TASK OBJECTIVE>
For the material that follows, return exactly the lines from the one with "us | 39.5 us |" through the one with "The kernel needs", both ends included.

=== THE RECORDS ===

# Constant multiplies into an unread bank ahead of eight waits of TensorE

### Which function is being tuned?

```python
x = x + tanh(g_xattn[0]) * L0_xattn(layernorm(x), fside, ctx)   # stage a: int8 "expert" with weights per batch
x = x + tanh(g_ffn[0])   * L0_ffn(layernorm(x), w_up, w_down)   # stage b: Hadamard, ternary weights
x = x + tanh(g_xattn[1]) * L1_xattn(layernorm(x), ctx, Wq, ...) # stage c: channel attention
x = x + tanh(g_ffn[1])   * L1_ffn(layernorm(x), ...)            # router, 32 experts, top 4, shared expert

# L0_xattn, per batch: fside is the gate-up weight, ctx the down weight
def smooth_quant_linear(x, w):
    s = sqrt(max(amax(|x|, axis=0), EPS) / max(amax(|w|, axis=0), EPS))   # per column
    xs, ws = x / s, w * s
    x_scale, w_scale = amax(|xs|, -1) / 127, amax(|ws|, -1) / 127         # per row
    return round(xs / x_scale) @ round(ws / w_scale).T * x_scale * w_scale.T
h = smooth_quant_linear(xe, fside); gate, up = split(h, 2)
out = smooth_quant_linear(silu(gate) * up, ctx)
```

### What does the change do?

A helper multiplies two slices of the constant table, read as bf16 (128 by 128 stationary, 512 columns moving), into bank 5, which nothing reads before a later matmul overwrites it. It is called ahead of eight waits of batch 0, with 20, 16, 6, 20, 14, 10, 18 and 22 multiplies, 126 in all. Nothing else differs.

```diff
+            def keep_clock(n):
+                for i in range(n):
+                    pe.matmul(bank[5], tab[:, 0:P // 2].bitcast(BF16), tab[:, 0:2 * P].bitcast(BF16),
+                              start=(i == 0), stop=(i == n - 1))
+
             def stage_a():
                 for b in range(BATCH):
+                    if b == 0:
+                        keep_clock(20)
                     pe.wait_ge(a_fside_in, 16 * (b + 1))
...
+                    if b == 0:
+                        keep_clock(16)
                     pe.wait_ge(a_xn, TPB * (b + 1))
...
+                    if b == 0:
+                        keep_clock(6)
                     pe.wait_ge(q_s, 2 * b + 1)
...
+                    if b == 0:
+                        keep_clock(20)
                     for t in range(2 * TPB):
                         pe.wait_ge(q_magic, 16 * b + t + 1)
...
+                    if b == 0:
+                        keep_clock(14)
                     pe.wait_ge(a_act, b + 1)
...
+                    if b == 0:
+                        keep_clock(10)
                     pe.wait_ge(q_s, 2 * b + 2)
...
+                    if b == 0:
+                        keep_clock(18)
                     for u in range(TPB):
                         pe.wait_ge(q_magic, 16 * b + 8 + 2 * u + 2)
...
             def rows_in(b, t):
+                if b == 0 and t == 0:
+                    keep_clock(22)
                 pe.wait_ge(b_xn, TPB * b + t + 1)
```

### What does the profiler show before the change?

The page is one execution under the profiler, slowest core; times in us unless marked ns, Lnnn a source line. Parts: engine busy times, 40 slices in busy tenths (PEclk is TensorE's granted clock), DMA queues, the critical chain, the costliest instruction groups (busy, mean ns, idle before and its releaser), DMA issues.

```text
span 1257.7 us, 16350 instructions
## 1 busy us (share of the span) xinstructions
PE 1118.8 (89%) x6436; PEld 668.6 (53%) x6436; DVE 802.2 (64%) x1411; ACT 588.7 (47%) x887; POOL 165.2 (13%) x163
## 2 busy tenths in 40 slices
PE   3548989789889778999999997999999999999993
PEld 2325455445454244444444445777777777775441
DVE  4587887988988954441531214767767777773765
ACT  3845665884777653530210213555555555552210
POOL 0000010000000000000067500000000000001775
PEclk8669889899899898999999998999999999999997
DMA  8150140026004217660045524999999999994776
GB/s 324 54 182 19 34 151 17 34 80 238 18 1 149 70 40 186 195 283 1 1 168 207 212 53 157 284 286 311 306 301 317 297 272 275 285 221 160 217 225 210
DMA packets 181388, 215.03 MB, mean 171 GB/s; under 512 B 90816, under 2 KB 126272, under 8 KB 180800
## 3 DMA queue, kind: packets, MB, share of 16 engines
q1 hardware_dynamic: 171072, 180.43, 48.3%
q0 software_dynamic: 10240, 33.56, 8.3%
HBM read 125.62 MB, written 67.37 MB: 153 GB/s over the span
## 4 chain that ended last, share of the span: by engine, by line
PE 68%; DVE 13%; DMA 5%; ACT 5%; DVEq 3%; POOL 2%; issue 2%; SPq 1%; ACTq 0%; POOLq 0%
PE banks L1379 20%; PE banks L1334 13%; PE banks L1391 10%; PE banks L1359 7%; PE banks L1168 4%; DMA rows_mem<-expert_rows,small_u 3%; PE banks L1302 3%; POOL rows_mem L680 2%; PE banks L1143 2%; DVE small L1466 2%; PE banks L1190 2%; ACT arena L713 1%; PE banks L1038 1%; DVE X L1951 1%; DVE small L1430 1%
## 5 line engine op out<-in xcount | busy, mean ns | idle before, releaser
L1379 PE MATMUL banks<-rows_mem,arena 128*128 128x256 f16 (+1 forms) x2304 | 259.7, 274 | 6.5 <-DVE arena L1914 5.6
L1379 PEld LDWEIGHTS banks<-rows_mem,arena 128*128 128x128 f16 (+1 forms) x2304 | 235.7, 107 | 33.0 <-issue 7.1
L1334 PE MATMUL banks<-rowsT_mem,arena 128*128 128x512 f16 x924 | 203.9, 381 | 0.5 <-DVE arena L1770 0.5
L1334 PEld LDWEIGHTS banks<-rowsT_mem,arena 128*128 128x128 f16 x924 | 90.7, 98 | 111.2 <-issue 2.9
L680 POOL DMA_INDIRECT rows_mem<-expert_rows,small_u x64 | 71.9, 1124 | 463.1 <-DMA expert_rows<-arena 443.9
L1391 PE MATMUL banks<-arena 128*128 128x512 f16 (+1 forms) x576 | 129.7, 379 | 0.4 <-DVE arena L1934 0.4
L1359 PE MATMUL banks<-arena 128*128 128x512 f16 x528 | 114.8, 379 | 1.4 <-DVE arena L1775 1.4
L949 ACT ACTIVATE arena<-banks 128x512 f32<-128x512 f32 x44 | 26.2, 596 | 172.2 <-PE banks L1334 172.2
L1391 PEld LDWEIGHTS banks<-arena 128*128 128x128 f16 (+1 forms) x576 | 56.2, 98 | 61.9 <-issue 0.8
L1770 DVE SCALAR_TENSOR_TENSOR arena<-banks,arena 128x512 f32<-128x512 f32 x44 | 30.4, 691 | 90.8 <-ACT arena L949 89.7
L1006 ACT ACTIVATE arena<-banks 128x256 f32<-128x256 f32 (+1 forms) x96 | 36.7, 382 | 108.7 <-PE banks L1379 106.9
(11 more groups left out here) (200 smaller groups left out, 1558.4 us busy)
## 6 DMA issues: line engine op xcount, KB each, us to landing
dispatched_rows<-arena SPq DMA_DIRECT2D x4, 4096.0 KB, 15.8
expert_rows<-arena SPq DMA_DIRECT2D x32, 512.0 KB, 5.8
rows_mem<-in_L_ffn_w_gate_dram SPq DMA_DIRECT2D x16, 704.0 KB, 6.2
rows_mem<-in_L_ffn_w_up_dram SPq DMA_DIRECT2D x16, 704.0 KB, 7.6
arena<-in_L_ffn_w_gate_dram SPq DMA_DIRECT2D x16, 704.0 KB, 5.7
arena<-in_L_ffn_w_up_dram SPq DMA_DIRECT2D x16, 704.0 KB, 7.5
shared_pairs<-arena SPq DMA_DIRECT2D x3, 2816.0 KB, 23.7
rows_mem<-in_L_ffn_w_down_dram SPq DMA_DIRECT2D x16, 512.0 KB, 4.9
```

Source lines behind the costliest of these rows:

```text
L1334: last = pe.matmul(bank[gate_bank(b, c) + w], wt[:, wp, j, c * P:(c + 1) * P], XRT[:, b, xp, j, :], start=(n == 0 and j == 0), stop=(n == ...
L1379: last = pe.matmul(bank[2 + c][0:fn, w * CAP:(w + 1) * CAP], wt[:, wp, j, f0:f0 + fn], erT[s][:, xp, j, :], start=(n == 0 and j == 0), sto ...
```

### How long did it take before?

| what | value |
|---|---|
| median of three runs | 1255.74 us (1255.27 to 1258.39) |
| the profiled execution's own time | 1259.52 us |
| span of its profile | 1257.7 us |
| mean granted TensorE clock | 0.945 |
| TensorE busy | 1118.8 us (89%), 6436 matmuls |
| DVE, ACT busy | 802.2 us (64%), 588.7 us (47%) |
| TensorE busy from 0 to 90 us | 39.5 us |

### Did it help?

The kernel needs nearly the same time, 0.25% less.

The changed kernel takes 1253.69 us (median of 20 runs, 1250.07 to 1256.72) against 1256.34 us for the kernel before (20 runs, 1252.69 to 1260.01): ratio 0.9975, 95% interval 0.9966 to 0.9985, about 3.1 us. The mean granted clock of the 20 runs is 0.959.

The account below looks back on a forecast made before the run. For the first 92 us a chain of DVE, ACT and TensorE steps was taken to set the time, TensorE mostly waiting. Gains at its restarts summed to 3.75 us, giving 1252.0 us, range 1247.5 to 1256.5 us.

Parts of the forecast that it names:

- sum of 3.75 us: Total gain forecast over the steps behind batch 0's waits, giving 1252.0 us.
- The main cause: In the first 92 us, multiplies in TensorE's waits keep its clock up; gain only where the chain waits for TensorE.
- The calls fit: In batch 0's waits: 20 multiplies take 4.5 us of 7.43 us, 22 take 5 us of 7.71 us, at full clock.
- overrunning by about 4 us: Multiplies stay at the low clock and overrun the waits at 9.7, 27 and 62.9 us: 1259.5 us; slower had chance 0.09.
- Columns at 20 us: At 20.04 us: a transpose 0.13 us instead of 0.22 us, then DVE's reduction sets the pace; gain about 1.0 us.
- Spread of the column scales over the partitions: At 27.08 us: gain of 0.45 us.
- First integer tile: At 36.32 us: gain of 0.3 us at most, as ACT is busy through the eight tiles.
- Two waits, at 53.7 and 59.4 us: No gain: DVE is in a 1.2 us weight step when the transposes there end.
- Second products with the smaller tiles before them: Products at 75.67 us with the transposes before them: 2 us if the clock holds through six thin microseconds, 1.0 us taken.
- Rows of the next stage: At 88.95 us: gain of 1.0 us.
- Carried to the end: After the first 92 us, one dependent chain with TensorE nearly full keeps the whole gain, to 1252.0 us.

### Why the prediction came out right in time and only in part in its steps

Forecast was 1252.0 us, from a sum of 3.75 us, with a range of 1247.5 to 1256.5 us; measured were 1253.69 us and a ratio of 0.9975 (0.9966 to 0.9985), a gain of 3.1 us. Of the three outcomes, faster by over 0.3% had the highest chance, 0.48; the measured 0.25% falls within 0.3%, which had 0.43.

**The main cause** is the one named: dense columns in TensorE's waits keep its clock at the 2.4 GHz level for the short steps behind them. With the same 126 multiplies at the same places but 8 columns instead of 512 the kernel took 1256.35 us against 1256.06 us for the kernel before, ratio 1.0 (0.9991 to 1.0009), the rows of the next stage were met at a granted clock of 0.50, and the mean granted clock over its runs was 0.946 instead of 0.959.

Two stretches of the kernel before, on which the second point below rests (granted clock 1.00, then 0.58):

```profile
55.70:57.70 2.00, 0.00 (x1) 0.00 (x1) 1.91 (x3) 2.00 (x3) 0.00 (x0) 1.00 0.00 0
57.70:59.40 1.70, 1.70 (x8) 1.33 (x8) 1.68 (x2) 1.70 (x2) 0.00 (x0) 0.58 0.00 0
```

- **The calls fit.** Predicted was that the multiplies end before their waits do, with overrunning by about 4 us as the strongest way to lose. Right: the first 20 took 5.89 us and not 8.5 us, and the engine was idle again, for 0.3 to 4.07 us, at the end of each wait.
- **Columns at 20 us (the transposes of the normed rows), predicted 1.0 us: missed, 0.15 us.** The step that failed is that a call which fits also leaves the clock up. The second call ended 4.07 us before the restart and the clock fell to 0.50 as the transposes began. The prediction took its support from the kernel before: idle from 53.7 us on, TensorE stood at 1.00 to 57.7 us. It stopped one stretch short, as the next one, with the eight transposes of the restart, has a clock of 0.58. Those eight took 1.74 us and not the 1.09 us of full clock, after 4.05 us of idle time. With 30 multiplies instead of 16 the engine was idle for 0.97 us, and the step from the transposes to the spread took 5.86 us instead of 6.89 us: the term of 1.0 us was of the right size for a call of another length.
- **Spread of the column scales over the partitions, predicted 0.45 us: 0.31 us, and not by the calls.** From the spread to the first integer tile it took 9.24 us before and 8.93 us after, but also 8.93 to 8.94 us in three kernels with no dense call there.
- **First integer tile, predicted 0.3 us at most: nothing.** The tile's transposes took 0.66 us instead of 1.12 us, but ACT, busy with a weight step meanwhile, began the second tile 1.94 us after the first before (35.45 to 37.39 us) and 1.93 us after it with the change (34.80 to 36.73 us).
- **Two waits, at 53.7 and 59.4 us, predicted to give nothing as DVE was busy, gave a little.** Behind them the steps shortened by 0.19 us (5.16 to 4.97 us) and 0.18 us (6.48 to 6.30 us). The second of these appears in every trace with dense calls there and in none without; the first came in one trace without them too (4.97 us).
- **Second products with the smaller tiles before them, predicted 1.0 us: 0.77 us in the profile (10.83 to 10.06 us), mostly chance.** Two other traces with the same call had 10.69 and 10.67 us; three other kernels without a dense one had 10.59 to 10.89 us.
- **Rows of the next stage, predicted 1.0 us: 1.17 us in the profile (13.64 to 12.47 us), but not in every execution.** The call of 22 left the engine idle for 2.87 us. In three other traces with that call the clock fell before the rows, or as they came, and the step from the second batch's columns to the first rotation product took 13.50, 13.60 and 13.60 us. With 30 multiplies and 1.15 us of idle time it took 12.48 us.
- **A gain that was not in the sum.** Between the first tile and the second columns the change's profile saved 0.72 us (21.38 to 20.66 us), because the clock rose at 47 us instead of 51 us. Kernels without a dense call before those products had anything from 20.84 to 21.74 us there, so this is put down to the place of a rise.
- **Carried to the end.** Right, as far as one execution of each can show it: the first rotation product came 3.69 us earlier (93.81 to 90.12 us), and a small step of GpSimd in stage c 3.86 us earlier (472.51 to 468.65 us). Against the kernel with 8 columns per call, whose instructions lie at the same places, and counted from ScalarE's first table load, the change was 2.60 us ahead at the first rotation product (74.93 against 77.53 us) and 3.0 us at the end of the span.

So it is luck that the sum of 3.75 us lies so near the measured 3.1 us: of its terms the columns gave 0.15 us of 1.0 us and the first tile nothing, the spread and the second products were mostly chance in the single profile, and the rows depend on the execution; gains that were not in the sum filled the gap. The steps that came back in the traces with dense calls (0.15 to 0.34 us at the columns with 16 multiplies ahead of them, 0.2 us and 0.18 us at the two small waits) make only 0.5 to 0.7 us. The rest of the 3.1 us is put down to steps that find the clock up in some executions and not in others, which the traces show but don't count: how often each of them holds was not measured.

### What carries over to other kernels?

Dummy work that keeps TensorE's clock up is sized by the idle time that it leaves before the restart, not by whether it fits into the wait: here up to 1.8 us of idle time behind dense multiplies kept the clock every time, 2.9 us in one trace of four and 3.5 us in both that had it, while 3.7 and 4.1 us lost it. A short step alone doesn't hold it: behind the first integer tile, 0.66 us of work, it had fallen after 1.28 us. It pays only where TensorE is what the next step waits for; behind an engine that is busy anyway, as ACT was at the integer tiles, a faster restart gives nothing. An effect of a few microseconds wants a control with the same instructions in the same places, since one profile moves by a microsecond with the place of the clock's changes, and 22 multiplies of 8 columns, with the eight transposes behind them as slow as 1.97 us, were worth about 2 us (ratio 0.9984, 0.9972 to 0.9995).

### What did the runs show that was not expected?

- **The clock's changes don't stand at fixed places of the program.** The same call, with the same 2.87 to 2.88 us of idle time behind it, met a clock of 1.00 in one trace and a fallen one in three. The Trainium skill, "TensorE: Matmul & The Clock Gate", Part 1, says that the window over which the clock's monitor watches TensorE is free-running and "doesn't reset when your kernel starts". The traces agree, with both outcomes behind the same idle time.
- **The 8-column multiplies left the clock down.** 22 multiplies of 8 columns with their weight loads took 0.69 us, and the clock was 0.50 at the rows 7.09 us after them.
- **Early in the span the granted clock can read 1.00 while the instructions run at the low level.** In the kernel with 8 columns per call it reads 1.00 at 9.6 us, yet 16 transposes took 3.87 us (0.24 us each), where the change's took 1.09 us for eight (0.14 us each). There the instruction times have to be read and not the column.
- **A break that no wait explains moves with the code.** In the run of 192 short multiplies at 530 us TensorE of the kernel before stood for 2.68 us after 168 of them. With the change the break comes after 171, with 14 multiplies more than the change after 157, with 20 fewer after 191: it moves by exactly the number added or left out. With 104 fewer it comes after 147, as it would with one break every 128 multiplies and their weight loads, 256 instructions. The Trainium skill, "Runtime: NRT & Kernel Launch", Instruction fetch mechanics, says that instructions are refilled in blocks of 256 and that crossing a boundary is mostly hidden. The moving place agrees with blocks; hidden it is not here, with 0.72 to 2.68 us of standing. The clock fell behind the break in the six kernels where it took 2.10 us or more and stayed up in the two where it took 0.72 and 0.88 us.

===

ANSWER TO THE EXERCISE>
| TensorE busy from 0 to 90 us | 39.5 us |

### Did it help?

The kernel needs nearly the same time, 0.25% less.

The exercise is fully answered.